Une gratification minimale doit être versée au stagiaire dès que la durée du stage dépasse deux mois consécutifs ou non au sein de la même entreprise dans la même année scolaire. Cette gratification minimale est fixée à 12,5 % du plafond horaire de la Sécurité sociale, soit actuellement 436,05 euros par mois. Quand la gratification ne dépasse pas la limite de 12,5 % évoquée ci-dessus, elle est totalement exonérée de charges sociales, tant pour l'entreprise que pour le stagiaire.
Si le stagiaire est embauché dans les trois mois qui suivent la fin d'un stage intégré au cursus pédagogique de sa dernière année d'études, la durée du stage est déduite de la période d'essai, sans qu'il soit possible de la réduire de plus de la moitié. Si l'emploi correspond aux activités qui avaient été confiées au stagiaire, la durée du stage est alors entièrement déduite de la période d'essai.
L'employeur doit tenir à jour un registre des stages et informer le comité d'entreprise sur le nombre et les conditions d'accueil des stagiaires.
Pour autant, ce dispositif demeure perfectible, notamment sur la question de la qualité des stages, sur celle de l’amélioration du statut du stagiaire, ainsi que sur la lutte contre la substitution des stages aux emplois. C’est l’objet de la proposition de loi qui fait l’objet de ce rapport.
Quelle rémunération pour les stagiaires en France ?
Lorsque la durée de stage au sein d’une même entreprise (ou au sein de tout autre organisme d’accueil) est supérieure à deux mois consécutifs ou, au cours d’une même année scolaire ou universitaire, à deux mois consécutifs ou non, le ou les stages font l’objet d’une gratification (versement d’une somme d’argent) dont le montant peut être fixé par convention de branche ou par accord professionnel étendu. À défaut, le montant horaire de cette gratification est fixé à 12,5 % du plafond horaire de la sécurité sociale (plafond horaire égal, en 2014 à 23 €). Ainsi, par exemple, pour un mois complet à 151,67 heures (soit 35 heures par semaine), la gratification sera égale, en 2014, à 436,05 €.

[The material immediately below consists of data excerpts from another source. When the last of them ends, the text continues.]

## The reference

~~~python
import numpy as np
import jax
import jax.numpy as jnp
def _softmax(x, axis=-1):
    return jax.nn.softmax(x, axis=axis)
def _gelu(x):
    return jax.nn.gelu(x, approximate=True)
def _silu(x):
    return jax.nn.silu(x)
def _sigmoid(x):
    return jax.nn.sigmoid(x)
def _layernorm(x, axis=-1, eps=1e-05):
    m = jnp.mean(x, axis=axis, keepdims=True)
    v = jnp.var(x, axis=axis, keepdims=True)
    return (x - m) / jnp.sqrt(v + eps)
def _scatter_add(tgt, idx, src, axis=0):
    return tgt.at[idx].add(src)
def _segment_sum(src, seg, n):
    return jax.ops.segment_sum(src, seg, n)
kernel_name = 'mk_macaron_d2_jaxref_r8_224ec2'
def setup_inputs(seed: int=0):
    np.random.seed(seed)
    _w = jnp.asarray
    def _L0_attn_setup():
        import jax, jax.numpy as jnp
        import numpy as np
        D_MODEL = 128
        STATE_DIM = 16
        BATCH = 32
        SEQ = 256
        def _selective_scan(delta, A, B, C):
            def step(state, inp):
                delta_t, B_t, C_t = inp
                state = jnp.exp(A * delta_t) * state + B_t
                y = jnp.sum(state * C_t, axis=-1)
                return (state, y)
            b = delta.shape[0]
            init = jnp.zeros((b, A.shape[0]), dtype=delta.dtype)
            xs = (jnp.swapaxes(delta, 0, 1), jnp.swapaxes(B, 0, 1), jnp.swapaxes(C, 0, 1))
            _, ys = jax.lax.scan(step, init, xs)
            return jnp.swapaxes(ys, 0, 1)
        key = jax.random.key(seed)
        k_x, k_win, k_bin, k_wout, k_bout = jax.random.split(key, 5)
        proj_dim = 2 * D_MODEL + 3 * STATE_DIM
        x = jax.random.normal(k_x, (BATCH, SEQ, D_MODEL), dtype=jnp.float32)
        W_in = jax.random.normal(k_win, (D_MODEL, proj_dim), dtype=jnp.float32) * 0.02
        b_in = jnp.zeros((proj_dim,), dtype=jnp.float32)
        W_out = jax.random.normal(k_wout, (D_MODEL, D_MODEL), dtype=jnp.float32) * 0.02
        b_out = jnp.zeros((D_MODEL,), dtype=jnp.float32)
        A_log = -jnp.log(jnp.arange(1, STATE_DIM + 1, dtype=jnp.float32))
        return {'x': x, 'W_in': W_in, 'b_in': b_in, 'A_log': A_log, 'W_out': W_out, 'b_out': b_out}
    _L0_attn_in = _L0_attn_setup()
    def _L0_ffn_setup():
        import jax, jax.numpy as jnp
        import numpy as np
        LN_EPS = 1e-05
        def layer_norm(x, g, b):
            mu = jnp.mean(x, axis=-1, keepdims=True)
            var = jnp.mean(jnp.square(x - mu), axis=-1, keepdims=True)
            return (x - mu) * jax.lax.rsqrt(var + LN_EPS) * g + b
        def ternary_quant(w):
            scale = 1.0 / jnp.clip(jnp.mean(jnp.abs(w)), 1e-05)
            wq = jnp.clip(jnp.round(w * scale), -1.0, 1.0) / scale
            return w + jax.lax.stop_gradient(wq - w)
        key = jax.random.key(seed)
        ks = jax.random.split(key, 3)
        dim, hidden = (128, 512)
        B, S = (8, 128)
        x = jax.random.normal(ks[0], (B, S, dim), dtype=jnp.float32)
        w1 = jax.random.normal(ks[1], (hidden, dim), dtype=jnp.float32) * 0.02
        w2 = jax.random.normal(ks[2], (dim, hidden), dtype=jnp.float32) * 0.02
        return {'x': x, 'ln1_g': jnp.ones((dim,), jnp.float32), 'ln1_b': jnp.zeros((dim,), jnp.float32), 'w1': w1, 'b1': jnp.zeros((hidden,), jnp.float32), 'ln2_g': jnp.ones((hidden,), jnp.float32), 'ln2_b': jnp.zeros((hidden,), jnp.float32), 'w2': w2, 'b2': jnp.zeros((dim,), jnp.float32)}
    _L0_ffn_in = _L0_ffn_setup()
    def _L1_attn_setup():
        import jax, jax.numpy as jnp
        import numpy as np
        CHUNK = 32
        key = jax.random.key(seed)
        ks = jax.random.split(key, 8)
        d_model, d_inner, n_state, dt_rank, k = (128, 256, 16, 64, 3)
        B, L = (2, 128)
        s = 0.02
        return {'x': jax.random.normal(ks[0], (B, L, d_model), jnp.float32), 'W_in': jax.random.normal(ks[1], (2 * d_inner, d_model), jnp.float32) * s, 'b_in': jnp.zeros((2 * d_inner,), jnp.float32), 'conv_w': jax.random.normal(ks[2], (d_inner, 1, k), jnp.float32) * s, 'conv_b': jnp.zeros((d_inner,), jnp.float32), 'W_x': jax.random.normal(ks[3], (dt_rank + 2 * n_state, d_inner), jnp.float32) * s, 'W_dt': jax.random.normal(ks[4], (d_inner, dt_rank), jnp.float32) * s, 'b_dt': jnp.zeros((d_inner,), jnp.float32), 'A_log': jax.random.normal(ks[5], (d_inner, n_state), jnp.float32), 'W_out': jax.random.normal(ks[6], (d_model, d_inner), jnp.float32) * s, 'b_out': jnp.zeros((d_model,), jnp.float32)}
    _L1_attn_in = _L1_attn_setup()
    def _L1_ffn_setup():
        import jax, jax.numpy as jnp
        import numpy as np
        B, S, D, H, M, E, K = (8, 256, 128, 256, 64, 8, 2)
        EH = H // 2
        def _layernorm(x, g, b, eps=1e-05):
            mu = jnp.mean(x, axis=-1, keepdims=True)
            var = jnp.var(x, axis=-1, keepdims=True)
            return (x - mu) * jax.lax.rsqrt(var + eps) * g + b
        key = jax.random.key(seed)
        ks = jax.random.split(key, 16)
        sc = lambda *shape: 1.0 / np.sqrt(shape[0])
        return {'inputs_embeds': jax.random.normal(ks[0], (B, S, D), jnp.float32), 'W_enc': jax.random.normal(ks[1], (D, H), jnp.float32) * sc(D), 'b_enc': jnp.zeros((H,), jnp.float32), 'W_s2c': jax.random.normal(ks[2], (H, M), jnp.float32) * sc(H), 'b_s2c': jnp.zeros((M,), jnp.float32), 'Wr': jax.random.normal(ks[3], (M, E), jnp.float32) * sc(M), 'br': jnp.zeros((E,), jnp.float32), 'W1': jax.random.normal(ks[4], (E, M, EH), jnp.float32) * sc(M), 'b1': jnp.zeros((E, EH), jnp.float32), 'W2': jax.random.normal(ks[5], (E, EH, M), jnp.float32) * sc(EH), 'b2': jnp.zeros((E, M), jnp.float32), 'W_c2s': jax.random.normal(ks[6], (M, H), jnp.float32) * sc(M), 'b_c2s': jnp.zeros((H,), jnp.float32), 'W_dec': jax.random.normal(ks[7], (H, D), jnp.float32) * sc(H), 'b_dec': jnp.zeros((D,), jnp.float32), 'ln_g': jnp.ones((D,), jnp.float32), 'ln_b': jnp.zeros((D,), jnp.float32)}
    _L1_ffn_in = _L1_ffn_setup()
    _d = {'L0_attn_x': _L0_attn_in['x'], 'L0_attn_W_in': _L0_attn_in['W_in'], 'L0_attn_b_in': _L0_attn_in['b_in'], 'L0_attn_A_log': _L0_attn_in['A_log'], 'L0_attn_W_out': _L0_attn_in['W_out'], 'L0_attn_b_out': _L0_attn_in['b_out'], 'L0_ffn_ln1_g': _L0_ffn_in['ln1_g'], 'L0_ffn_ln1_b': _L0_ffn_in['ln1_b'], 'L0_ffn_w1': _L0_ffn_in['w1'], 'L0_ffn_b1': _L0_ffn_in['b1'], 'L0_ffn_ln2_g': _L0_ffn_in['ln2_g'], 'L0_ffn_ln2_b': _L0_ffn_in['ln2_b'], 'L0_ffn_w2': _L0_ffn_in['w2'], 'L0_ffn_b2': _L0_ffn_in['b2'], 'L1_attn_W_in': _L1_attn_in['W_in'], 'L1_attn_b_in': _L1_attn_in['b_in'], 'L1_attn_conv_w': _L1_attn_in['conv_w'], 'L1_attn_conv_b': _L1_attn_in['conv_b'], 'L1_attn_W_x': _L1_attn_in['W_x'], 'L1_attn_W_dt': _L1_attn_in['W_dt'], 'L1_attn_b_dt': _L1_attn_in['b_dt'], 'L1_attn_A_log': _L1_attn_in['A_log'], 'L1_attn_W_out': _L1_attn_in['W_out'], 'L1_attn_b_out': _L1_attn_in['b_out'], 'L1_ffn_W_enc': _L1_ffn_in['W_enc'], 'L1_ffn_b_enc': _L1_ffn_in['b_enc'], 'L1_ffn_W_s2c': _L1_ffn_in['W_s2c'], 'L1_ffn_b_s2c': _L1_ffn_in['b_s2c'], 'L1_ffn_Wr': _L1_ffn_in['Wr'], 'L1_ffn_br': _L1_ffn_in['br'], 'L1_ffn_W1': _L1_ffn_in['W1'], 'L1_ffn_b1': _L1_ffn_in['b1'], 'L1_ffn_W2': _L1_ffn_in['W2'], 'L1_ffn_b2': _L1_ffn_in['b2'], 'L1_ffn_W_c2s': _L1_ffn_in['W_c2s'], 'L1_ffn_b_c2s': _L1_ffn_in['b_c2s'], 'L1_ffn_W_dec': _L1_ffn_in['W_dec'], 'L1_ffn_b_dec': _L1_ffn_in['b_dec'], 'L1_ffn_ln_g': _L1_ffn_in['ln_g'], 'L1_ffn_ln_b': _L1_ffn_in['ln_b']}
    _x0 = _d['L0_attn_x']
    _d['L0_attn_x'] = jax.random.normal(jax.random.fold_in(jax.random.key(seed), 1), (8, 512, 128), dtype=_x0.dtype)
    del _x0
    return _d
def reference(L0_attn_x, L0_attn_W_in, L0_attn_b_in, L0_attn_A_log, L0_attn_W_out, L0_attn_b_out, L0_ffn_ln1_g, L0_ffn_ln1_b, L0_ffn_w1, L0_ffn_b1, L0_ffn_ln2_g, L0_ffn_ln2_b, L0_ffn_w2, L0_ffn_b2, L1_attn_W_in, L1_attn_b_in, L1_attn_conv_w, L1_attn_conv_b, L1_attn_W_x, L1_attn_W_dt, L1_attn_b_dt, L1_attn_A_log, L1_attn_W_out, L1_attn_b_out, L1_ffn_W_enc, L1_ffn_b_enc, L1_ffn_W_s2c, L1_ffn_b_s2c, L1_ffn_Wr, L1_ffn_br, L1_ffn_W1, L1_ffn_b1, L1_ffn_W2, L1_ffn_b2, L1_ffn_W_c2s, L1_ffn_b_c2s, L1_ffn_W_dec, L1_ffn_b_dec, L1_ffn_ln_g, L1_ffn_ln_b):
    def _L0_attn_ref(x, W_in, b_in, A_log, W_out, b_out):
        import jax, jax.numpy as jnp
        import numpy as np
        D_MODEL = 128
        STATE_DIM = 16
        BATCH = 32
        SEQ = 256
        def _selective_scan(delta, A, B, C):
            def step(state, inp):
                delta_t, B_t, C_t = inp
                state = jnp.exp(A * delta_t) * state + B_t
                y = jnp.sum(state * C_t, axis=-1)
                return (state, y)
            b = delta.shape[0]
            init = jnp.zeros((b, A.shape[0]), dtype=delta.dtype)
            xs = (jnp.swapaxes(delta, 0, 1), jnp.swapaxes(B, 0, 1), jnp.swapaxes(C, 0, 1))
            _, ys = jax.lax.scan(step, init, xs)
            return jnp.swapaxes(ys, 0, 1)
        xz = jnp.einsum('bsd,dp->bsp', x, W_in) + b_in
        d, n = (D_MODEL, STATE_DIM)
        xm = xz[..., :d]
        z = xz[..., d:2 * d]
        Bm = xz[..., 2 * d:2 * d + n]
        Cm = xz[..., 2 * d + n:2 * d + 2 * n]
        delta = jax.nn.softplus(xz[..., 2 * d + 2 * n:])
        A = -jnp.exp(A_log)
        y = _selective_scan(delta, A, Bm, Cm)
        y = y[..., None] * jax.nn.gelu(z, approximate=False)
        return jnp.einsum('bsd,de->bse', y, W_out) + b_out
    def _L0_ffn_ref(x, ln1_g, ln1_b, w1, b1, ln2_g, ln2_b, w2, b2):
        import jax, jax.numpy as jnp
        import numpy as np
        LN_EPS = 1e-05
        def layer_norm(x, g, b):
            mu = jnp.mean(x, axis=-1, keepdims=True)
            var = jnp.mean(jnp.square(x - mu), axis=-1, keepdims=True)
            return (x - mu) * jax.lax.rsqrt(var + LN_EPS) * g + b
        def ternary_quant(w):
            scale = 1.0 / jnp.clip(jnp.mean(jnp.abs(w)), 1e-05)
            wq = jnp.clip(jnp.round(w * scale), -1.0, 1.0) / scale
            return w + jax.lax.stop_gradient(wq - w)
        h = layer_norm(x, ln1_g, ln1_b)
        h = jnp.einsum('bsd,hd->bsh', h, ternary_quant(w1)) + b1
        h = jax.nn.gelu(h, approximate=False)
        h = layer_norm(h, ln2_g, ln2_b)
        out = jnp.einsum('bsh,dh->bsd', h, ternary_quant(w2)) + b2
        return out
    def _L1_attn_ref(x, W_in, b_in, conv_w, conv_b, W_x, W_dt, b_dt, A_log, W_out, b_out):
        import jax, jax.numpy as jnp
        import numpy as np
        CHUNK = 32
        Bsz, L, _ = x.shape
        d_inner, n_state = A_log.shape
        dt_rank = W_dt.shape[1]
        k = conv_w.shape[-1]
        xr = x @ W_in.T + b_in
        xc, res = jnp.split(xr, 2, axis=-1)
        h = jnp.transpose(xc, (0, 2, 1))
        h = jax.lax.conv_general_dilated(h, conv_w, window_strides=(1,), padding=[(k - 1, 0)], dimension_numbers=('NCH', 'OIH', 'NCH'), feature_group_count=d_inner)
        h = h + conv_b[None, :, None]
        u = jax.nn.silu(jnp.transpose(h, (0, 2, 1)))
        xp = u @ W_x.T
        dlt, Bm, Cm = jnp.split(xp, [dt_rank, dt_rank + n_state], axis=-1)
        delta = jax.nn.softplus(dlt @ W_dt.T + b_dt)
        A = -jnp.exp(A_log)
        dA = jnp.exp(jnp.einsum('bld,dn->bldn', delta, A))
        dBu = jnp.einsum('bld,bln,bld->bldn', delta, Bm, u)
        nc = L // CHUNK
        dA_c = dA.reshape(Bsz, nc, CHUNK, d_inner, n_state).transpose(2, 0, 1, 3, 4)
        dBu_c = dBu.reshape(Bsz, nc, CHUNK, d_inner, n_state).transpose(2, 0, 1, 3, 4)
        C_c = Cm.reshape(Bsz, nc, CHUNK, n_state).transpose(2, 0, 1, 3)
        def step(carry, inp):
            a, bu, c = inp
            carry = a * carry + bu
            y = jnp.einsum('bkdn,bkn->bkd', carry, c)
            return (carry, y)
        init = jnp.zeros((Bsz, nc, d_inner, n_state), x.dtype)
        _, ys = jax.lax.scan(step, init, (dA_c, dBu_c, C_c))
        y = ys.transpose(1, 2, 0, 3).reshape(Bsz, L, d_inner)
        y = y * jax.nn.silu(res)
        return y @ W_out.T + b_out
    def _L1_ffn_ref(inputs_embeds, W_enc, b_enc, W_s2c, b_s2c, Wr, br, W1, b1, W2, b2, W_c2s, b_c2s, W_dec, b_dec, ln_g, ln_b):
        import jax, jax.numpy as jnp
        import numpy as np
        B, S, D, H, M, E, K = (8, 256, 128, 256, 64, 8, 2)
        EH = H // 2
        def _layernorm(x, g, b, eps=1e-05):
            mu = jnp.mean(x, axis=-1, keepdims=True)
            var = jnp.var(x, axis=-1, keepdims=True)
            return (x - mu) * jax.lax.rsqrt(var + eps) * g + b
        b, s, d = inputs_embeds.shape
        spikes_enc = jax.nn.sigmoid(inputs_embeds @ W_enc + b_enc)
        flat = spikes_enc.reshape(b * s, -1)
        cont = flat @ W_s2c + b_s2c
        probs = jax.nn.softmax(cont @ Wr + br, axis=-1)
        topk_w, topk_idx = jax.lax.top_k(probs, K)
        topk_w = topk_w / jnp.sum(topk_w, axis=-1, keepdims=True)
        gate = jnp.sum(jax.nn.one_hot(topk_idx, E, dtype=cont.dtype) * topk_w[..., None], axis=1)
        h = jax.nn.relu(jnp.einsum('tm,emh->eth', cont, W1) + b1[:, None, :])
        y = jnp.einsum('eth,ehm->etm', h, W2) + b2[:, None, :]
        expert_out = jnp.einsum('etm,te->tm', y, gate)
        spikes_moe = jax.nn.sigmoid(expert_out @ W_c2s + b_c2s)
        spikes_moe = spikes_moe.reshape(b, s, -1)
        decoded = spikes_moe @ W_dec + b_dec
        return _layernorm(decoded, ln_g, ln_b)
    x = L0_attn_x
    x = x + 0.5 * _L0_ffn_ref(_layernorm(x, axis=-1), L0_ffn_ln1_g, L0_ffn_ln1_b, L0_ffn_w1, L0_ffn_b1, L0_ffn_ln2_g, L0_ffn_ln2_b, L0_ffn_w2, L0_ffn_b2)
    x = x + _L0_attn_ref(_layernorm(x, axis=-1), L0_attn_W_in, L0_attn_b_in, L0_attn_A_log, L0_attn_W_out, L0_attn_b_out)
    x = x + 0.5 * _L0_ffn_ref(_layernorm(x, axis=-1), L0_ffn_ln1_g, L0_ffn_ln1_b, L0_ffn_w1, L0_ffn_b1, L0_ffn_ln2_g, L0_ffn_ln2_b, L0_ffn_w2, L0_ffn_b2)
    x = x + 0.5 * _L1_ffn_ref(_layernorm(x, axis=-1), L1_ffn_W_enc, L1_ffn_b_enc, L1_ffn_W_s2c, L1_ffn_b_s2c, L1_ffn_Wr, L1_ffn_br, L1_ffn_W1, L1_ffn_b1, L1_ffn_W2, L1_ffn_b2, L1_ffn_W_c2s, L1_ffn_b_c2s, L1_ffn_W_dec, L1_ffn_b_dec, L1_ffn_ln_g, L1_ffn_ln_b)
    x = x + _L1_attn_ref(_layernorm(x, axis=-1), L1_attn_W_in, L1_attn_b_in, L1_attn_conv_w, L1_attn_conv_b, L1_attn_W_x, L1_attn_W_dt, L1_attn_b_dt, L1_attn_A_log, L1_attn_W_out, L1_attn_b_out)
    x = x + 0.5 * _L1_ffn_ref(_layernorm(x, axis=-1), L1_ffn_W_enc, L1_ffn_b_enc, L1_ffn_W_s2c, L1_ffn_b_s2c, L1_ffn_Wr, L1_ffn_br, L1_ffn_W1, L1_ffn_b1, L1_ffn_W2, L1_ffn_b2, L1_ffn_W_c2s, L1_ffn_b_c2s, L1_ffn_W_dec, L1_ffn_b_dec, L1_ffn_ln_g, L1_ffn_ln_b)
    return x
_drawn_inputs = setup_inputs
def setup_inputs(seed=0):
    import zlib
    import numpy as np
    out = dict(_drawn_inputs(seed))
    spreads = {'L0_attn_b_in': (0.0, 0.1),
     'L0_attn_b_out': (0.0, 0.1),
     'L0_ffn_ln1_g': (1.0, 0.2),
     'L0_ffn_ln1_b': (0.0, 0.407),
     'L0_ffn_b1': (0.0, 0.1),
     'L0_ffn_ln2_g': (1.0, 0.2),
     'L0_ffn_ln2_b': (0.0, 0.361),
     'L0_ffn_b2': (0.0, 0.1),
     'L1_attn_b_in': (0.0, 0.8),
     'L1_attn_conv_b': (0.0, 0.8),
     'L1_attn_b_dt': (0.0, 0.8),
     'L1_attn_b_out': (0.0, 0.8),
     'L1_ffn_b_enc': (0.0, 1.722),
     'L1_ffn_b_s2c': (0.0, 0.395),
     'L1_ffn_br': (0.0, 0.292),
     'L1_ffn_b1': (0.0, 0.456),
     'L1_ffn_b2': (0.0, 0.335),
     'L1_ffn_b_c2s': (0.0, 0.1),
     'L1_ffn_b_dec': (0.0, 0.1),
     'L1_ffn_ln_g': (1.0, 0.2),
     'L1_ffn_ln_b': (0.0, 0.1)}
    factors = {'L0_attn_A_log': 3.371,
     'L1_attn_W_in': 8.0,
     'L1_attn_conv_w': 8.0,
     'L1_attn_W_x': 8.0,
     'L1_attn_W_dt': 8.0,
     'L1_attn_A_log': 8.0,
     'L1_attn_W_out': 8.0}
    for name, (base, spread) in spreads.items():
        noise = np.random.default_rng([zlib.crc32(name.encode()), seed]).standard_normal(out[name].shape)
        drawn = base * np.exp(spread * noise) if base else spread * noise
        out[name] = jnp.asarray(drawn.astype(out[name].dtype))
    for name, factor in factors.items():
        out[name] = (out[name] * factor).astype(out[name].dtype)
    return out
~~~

La durée de stage permettant de déterminer le droit du stagiaire à cette gratification s’apprécie compte tenu de la convention de stage et des éventuels avenants qui ont pour effet de prolonger le stage.
Lorsqu’elle est due, la gratification de stage est versée mensuellement au stagiaire ; elle est due au stagiaire à compter du premier jour du premier mois de stage. .En cas de suspension ou de résiliation de la convention de stage, le montant de la gratification due au stagiaire est proratisé en fonction de la durée de stage effectuée.
La gratification est due au stagiaire sans préjudice du remboursement des frais engagés pour effectuer le stage et des avantages offerts, le cas échéant, pour la restauration, l’hébergement et le transport. Concernant les incidences sur la franchise de la fourniture du repas à la cantine moyennant une participation du stagiaire, ou de l’attribution de titres restaurant, on se reportera aux précisions figurant sur le site de l’Urssaf.
Cette gratification n’a pas le caractère d’un salaire. Pour les stages qui ne remplissent pas la condition de durée mentionnée ci-dessus, le versement d’une gratification est facultatif et relève de la « négociation » entre le stagiaire et l’entreprise qui l’accueille. Aucune cotisation et contribution de sécurité sociale n’est due, ni par l’entreprise d’accueil, ni par le stagiaire lorsque les sommes versées par l’employeur (gratification) restent inférieures ou égales à 12,5 % du plafond horaire de la sécurité sociale (23 € pour l’année 2014), c’est-à-dire 436,05 € par mois en 2014 pour une durée de présence dans l’entreprise égale à la durée légale du travail (35 heures, soit 151,67 heures par mois).
Source : www.travail-emploi.gouv
L’Union européenne ne dispose pas pour l’instant de réglementation sur les stages. La « Charte de qualité pour les stages » présentée par la Commission européenne le 4 décembre 2013 est à cet égard un premier pas encourageant quoiqu’insuffisant.
La jeunesse et sa situation sur le marché du travail est pourtant au centre des préoccupations européennes depuis le début des années 2000 et d’autant plus depuis la crise de 2008.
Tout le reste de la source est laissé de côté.